> _WHAT THE TASK REQUIRES_:
How many lines in these records hold the string "written"? State only that number.

> _DATA FOR PROCESSING_:
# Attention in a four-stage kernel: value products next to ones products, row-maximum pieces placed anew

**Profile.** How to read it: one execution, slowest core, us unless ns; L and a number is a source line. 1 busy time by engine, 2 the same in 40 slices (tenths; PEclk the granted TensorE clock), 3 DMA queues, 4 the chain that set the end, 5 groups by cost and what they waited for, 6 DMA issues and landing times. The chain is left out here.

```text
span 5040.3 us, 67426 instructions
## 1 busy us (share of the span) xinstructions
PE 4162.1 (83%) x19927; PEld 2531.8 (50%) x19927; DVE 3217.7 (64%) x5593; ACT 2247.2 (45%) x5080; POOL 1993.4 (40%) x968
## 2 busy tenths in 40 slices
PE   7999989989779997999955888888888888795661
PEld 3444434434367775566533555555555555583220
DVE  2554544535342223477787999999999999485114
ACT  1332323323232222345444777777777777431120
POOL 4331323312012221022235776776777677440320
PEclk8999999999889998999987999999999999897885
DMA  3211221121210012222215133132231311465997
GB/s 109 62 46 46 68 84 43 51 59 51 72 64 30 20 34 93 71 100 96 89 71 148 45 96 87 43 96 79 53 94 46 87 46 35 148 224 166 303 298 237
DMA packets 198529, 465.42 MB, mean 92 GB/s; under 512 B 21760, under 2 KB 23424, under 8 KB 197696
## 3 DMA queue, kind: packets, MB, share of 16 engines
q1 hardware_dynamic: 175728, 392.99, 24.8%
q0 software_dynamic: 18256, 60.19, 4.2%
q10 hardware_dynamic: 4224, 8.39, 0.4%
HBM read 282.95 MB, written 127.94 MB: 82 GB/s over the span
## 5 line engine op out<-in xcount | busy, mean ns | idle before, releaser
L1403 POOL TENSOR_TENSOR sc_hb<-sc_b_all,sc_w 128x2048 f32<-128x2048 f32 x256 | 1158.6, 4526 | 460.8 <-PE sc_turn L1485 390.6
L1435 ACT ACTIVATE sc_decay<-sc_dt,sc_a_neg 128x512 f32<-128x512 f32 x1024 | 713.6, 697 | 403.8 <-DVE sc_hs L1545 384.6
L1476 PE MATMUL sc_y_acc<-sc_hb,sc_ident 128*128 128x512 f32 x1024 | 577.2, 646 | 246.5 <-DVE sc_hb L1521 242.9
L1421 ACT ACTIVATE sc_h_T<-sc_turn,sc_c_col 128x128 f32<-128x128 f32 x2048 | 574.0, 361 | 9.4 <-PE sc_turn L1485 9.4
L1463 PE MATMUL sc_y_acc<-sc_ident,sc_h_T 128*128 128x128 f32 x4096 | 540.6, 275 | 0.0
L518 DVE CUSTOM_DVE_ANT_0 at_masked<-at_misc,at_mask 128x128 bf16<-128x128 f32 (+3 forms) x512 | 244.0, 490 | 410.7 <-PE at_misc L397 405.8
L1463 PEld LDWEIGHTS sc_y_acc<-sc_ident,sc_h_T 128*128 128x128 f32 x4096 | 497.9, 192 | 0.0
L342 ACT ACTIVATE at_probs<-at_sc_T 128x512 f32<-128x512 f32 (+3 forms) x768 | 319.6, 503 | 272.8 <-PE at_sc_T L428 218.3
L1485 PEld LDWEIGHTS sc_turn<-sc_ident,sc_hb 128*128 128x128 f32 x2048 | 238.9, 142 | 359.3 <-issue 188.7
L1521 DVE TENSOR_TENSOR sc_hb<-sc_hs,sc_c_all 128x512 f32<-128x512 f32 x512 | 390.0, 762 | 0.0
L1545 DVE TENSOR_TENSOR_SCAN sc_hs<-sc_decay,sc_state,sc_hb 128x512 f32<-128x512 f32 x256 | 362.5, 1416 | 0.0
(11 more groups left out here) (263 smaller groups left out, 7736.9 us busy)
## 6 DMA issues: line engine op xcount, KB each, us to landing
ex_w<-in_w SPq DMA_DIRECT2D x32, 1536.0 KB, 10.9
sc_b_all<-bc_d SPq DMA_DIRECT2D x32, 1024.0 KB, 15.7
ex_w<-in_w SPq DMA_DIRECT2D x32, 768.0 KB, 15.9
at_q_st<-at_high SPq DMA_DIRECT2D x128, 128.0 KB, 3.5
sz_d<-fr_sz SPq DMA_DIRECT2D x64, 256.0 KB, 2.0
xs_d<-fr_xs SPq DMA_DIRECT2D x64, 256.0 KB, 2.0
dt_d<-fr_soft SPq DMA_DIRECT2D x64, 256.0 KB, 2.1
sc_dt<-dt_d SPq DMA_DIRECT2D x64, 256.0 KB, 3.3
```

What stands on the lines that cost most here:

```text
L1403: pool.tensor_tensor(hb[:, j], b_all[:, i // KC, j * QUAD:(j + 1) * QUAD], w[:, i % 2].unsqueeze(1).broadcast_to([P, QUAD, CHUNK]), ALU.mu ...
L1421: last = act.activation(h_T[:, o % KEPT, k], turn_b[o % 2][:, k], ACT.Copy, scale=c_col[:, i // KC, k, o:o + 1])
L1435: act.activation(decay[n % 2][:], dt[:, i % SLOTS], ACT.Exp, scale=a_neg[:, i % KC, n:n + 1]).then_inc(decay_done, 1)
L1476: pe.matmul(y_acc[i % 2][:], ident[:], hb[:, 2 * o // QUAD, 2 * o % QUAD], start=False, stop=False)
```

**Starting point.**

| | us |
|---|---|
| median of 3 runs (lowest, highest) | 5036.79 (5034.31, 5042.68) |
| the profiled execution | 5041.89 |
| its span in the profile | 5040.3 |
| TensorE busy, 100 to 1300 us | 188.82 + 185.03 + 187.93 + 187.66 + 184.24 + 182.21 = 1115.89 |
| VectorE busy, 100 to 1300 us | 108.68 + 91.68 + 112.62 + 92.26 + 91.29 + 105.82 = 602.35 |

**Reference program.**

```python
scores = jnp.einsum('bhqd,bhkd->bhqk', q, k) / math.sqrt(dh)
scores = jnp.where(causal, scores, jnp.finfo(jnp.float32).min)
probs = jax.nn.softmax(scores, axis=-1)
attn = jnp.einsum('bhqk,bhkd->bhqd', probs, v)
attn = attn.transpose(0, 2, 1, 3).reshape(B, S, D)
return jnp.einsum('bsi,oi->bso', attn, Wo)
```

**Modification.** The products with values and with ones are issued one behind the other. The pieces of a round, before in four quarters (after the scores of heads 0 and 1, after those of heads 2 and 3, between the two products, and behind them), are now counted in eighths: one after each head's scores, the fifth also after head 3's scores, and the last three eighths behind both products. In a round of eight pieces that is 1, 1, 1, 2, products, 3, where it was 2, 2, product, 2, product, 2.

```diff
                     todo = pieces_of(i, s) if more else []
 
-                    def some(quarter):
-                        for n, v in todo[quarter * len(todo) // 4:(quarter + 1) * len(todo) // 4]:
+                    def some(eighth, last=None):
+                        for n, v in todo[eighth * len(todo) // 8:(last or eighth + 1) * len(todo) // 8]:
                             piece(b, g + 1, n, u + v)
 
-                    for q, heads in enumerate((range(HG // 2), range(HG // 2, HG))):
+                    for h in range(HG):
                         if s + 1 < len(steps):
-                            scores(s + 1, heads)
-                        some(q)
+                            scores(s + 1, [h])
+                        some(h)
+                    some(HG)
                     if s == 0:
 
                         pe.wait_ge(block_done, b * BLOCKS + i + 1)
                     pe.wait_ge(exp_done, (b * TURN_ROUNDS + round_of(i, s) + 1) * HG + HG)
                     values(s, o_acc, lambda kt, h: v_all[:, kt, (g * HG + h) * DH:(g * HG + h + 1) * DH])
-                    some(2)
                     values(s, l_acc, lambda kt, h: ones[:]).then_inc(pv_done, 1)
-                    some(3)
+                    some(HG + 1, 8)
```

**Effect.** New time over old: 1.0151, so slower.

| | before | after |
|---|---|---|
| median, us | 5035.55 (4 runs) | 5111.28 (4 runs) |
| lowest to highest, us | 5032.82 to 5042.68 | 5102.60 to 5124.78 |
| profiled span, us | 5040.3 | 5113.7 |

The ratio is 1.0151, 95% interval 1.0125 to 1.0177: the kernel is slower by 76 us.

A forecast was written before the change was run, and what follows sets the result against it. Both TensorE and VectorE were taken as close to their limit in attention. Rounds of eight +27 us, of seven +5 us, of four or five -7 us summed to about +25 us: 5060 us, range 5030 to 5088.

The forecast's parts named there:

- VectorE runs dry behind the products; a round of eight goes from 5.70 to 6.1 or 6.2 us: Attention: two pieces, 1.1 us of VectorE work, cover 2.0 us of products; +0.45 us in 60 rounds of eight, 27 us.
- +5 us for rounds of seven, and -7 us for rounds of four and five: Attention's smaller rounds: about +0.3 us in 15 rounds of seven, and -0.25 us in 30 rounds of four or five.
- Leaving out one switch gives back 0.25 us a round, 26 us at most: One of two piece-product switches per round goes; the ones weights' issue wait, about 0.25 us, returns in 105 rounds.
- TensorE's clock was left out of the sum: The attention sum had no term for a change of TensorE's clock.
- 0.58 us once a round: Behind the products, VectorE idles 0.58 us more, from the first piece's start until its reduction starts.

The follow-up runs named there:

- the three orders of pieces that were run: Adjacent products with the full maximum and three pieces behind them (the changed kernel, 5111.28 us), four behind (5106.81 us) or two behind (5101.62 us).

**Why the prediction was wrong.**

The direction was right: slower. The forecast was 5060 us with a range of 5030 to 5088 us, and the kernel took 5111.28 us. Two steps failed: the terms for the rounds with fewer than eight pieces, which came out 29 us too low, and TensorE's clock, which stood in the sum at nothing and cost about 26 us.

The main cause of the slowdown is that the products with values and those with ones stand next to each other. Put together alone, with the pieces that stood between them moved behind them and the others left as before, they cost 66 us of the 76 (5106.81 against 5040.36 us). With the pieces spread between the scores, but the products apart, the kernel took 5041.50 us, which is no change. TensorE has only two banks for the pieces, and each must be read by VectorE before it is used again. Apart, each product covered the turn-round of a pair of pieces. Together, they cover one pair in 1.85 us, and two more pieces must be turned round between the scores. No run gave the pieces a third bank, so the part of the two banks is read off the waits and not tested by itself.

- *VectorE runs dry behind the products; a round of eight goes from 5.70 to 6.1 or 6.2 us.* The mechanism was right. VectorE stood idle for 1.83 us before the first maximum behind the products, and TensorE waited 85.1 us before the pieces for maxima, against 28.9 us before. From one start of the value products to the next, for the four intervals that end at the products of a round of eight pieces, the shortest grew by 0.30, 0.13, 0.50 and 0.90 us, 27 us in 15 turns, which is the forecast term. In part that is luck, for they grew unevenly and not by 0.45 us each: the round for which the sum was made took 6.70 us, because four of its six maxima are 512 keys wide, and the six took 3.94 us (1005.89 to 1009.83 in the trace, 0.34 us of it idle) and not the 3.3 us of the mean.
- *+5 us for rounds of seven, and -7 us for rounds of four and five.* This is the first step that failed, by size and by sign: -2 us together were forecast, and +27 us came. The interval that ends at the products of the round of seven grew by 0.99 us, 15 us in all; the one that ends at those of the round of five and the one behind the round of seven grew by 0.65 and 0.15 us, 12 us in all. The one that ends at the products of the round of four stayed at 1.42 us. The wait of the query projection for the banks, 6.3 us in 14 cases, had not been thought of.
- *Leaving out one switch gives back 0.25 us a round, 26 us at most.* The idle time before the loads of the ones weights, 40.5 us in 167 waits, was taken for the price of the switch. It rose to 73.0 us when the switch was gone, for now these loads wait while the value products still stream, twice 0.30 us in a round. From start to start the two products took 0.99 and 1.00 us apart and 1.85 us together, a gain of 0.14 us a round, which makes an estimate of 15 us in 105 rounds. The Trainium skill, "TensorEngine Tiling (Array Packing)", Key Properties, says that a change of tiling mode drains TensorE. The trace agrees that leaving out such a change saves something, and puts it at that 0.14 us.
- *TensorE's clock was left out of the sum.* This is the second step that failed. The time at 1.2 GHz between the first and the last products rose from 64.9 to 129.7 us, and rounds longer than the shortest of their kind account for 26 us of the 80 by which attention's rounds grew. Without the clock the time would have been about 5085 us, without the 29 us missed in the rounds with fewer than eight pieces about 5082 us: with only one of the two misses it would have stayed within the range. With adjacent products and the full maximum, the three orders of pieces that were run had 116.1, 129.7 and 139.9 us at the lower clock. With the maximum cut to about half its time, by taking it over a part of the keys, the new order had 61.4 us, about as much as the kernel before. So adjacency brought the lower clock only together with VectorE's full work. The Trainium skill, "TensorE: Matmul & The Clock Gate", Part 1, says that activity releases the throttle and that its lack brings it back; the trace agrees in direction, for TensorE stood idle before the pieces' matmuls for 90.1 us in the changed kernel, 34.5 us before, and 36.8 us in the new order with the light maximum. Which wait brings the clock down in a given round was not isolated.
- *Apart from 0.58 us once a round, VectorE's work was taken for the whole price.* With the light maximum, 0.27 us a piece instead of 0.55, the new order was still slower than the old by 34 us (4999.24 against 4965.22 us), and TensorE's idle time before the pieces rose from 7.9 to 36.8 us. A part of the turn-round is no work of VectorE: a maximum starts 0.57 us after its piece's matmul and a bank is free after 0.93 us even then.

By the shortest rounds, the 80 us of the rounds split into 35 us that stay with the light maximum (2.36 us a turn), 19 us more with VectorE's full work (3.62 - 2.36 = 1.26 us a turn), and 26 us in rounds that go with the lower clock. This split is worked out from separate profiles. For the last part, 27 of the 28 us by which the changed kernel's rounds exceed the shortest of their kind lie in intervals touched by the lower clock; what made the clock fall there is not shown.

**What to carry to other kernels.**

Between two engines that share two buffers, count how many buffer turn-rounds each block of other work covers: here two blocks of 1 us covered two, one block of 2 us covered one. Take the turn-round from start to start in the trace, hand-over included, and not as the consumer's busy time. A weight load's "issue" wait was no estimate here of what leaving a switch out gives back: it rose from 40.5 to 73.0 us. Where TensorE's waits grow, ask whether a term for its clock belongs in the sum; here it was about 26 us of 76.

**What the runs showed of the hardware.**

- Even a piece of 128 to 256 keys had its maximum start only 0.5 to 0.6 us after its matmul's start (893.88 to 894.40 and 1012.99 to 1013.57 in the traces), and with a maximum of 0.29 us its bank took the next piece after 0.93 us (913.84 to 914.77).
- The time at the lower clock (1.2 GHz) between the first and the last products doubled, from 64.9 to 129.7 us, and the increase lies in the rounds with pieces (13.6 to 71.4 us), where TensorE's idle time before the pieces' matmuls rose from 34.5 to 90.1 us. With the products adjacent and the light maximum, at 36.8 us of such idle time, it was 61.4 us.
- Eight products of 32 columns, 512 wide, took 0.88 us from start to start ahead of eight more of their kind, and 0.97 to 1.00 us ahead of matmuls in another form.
--
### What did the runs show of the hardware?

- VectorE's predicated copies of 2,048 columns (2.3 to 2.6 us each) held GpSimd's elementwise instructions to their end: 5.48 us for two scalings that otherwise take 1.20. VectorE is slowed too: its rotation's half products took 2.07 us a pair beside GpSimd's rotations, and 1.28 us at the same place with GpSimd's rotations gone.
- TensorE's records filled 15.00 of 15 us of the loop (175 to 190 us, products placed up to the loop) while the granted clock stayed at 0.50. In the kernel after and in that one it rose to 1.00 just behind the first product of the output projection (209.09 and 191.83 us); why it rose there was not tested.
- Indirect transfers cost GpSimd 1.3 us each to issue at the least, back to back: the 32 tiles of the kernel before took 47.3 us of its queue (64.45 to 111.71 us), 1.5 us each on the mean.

> _EXPECTED ANSWER_:
2